The last eight weeks of lockdown have flown by with the blink of an eye, but at the same time it feels like an eternity.
Luckily, my family has been fortunate enough to endure lockdown without any health issues or problems - apart from a rogue Nan still insisting she ‘needs’ to go to Morrisons for her weekly shop.
A struggle I have faced during this period is not being able to see my family, most of whom I haven’t seen since late January and are 250 miles away in Merseyside and County Durham.
I can’t help but feel that I haven’t been there for my family in the way others have, as going to do weekly shopping for my grandparents in the North East hasn’t been an option.

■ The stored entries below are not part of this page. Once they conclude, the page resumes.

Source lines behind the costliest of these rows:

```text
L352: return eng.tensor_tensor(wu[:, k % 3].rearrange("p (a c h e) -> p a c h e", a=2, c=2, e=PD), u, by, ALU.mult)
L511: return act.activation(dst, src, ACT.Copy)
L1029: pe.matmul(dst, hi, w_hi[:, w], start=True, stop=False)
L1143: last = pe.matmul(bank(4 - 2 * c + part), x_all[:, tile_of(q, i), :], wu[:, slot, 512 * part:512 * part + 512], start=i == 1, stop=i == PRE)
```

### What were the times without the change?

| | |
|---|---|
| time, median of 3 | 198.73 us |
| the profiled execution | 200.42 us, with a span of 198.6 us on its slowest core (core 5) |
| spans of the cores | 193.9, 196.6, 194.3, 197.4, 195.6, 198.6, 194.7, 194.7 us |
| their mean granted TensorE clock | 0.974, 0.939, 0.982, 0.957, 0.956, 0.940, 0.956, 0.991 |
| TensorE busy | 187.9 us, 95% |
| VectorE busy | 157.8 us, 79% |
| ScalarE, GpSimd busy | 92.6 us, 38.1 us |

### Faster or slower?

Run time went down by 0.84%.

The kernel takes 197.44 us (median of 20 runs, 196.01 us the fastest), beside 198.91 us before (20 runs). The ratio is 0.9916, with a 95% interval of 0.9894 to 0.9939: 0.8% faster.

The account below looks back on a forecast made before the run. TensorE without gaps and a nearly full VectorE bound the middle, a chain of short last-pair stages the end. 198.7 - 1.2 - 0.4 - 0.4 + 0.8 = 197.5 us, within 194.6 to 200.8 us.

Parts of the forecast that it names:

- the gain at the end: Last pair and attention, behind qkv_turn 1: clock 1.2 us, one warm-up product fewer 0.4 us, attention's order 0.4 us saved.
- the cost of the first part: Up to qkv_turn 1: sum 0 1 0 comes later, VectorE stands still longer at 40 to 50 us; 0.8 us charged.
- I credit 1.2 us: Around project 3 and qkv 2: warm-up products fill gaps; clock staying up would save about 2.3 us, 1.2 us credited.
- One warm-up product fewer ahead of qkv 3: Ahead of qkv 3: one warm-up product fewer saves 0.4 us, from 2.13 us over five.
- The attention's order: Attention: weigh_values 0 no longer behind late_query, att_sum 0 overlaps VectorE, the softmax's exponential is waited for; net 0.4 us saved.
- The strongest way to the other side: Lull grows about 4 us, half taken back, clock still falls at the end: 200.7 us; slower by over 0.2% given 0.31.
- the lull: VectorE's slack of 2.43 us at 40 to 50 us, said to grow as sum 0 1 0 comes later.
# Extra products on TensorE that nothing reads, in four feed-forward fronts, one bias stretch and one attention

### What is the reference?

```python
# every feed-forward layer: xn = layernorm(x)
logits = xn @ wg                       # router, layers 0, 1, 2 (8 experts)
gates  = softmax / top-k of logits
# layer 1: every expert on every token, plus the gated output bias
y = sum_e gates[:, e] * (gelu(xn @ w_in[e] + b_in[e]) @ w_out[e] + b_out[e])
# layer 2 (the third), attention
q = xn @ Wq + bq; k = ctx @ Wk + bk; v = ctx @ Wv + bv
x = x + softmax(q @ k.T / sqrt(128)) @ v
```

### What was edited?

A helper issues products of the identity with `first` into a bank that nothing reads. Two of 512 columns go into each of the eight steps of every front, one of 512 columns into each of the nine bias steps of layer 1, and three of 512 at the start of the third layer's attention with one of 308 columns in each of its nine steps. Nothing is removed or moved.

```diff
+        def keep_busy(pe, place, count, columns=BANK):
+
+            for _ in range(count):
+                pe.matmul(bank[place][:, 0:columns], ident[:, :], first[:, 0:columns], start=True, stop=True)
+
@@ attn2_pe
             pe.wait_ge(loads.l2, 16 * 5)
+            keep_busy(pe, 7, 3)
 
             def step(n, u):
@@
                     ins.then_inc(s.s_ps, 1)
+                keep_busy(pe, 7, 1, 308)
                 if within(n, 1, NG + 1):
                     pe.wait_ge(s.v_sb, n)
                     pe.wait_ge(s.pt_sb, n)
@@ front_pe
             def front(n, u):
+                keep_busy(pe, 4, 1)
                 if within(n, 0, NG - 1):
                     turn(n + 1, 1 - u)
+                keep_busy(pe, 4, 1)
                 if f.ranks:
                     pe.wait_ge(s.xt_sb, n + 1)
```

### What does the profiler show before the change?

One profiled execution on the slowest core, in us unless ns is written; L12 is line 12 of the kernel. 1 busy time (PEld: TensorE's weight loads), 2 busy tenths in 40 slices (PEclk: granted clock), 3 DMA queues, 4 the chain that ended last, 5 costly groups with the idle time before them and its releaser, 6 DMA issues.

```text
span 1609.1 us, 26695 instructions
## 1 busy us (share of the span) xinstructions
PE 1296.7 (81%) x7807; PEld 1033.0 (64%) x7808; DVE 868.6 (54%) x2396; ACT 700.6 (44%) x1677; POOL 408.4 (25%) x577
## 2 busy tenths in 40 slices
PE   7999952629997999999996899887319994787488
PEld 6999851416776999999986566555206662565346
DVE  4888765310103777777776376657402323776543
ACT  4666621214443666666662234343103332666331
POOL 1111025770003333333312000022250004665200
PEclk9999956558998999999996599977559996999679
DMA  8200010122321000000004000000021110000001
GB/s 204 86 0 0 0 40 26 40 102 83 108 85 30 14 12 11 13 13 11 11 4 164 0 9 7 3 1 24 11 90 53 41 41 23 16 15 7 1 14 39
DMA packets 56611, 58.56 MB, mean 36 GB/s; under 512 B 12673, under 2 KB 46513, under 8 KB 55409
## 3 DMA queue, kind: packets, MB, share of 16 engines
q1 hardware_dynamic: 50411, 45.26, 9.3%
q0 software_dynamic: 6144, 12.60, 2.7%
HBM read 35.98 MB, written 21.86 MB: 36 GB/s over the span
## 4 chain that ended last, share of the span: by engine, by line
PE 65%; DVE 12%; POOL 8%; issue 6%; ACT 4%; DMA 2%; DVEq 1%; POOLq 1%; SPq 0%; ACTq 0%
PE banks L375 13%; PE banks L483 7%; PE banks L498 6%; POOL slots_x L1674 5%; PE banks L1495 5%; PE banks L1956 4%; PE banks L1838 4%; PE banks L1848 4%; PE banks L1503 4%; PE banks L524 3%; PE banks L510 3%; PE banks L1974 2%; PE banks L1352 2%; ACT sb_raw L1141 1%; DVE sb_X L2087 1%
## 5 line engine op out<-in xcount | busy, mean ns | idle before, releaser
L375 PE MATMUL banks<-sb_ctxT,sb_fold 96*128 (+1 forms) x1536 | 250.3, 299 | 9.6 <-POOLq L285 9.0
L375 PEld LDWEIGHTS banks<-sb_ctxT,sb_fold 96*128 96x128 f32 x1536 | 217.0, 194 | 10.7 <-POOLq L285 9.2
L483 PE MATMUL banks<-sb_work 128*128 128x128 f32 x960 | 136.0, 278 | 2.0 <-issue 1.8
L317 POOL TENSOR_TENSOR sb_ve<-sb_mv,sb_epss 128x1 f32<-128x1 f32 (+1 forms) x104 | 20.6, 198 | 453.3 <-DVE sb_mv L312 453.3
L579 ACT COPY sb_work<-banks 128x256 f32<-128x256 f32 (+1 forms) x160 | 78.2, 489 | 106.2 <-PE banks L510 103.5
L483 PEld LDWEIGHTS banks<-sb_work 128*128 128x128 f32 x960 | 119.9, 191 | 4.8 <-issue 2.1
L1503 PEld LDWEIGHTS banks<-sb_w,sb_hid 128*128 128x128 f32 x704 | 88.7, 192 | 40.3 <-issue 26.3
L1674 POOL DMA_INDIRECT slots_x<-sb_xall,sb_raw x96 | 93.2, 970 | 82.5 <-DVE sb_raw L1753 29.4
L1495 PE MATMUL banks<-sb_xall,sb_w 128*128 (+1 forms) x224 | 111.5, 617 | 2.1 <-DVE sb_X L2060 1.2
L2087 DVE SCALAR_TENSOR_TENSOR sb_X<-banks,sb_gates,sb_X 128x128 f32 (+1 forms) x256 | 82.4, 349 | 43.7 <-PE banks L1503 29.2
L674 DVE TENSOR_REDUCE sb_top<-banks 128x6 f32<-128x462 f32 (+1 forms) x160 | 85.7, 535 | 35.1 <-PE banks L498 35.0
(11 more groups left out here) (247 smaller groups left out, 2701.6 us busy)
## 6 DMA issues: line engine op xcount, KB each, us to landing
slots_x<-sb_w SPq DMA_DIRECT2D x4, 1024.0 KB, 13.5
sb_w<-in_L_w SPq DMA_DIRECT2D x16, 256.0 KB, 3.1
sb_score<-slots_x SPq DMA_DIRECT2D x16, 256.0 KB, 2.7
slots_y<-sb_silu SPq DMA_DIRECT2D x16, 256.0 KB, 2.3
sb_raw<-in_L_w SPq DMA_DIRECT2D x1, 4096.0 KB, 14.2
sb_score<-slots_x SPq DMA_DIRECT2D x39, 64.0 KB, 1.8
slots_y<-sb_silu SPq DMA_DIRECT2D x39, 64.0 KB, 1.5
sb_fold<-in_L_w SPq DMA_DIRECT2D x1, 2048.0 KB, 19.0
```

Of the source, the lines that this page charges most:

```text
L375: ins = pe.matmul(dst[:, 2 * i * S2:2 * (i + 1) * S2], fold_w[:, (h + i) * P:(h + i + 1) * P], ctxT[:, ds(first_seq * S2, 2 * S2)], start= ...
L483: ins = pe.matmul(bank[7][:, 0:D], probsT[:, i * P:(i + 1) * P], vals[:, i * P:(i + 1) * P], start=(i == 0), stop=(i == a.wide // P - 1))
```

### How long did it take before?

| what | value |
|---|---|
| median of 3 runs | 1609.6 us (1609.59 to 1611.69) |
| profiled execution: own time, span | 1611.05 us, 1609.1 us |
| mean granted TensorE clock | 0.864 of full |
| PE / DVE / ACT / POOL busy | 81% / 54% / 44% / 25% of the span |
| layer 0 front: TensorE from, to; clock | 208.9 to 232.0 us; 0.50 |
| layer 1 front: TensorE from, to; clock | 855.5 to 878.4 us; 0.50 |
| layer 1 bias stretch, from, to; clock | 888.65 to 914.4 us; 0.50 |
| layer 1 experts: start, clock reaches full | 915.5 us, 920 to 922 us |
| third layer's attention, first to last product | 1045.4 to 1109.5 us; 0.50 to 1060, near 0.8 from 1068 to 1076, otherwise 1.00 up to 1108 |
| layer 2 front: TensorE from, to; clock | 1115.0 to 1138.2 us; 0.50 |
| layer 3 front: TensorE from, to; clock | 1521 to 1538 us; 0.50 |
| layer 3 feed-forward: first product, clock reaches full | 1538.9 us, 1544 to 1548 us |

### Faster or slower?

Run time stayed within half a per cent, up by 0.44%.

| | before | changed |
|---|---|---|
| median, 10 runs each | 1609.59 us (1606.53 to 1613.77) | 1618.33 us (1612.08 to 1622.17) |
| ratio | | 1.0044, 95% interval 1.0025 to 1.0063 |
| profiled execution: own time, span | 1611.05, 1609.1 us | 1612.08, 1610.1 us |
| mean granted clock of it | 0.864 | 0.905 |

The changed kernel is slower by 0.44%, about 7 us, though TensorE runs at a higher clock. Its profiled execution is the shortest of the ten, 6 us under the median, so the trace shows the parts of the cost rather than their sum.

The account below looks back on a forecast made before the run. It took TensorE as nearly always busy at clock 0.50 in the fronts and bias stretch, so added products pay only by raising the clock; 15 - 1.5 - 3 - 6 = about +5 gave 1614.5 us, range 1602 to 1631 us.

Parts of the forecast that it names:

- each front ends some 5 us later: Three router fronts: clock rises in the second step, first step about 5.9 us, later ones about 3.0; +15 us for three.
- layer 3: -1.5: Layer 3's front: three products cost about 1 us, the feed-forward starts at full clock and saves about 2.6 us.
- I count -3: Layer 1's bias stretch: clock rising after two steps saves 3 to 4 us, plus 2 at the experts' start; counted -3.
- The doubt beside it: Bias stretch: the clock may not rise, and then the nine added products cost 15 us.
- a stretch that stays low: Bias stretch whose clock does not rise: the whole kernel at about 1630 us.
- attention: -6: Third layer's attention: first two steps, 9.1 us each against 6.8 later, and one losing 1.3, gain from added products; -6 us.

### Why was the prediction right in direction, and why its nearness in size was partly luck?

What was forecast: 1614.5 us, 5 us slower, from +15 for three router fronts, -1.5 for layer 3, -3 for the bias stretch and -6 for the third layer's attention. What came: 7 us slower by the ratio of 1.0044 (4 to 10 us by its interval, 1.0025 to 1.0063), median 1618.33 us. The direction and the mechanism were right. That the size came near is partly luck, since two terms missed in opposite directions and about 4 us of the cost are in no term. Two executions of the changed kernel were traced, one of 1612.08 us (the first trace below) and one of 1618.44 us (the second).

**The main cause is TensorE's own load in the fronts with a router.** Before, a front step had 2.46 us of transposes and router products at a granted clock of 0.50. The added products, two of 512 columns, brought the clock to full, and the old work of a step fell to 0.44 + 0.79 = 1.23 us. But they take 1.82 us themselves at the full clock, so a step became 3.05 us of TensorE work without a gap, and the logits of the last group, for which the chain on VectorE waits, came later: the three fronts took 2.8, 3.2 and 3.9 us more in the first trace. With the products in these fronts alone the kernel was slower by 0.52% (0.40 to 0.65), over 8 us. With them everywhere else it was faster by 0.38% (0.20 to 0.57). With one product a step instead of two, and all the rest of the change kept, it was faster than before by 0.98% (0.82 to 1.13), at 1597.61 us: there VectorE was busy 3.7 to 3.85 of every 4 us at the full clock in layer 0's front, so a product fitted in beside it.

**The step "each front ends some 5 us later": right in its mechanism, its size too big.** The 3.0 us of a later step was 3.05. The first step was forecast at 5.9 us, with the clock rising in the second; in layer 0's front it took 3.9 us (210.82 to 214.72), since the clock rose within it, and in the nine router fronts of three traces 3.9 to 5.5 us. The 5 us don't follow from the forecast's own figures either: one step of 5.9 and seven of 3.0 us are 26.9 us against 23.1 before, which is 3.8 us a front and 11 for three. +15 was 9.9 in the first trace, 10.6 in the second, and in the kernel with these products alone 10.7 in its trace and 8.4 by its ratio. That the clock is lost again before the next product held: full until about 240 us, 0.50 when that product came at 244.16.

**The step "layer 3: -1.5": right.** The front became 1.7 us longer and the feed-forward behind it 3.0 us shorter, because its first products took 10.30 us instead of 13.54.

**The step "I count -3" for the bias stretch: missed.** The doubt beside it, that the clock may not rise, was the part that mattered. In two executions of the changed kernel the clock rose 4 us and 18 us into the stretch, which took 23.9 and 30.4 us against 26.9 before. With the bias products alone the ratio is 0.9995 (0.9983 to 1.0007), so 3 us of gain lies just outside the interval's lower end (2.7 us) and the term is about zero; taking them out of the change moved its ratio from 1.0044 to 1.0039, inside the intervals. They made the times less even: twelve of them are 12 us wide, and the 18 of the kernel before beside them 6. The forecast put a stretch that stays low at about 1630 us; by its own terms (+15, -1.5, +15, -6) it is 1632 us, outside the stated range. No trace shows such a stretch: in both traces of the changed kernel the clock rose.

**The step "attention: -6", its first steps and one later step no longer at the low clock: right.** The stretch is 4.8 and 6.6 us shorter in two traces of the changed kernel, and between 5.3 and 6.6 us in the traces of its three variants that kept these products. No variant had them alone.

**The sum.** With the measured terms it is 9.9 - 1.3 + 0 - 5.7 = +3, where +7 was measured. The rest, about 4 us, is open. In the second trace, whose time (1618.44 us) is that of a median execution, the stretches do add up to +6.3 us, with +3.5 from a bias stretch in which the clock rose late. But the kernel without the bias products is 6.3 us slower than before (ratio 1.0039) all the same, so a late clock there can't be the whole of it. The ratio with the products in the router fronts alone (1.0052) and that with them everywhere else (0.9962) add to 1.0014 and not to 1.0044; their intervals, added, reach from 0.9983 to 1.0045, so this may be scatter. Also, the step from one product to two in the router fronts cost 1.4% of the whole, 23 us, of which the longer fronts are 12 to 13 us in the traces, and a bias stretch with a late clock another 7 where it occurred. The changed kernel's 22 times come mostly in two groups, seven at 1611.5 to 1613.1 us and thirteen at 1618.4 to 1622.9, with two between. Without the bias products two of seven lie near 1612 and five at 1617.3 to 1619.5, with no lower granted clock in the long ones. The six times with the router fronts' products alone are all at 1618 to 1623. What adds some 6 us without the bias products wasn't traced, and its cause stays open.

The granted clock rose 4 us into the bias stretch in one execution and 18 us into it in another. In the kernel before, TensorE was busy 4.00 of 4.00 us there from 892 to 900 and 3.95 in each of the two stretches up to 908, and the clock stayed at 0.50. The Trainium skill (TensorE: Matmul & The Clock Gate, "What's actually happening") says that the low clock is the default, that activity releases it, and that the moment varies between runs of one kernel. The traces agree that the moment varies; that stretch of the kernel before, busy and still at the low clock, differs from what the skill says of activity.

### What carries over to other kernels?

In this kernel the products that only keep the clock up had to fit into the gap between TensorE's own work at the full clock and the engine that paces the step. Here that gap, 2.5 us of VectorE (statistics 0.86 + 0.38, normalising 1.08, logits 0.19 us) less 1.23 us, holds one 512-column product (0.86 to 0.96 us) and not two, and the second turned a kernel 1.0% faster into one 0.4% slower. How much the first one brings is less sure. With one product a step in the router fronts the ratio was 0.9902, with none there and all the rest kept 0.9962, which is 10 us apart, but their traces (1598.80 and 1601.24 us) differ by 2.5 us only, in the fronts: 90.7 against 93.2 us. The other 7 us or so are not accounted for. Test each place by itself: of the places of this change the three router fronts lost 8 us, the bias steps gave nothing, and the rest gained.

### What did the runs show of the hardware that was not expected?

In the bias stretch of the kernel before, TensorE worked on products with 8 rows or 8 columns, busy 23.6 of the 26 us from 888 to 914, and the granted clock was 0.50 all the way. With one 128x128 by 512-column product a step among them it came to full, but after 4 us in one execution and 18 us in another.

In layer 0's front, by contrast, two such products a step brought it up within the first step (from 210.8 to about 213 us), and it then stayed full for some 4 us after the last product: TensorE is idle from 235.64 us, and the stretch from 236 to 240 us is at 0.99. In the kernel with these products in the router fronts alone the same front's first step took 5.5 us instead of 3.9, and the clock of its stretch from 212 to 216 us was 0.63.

I am also hugely jealous of the families that have been able to spend lockdown together, although they have been brought together in a horrible crisis, the months spent together must have been precious.
The moment this hit me was when I was on a Zoom call for one of my colleagues birthdays and the question was asked ‘what would you keep from lockdown?’
Most peoples answers included spending time with family and slowing life down for a few months. When it came to me I was struggling to name one thing.
Once restrictions were lifted by the Government on Wednesday, my first instinct was to get straight into my car and drive to see my parents in Merseyside.
After thinking it through, as much as I was dying to see them, I knew they wouldn’t have been thrilled with me driving for almost ten hours in one day to sit on their driveway.
I also knew I wouldn’t be able to see them without giving them a hug.
Thinking ahead, I’m not sure when I will be able to see my family again. If I was to see them, where would I stay? Would I be able to buy and cook food? How long would I be able to see them for? And most importantly, would it be safe?
For now I am going to wait until we have more guidance from the government, but will keep my fingers crossed for seeing them at the start of July.
Until then, long phone calls and video chats on WhatsApp will have to be our ‘new normal’.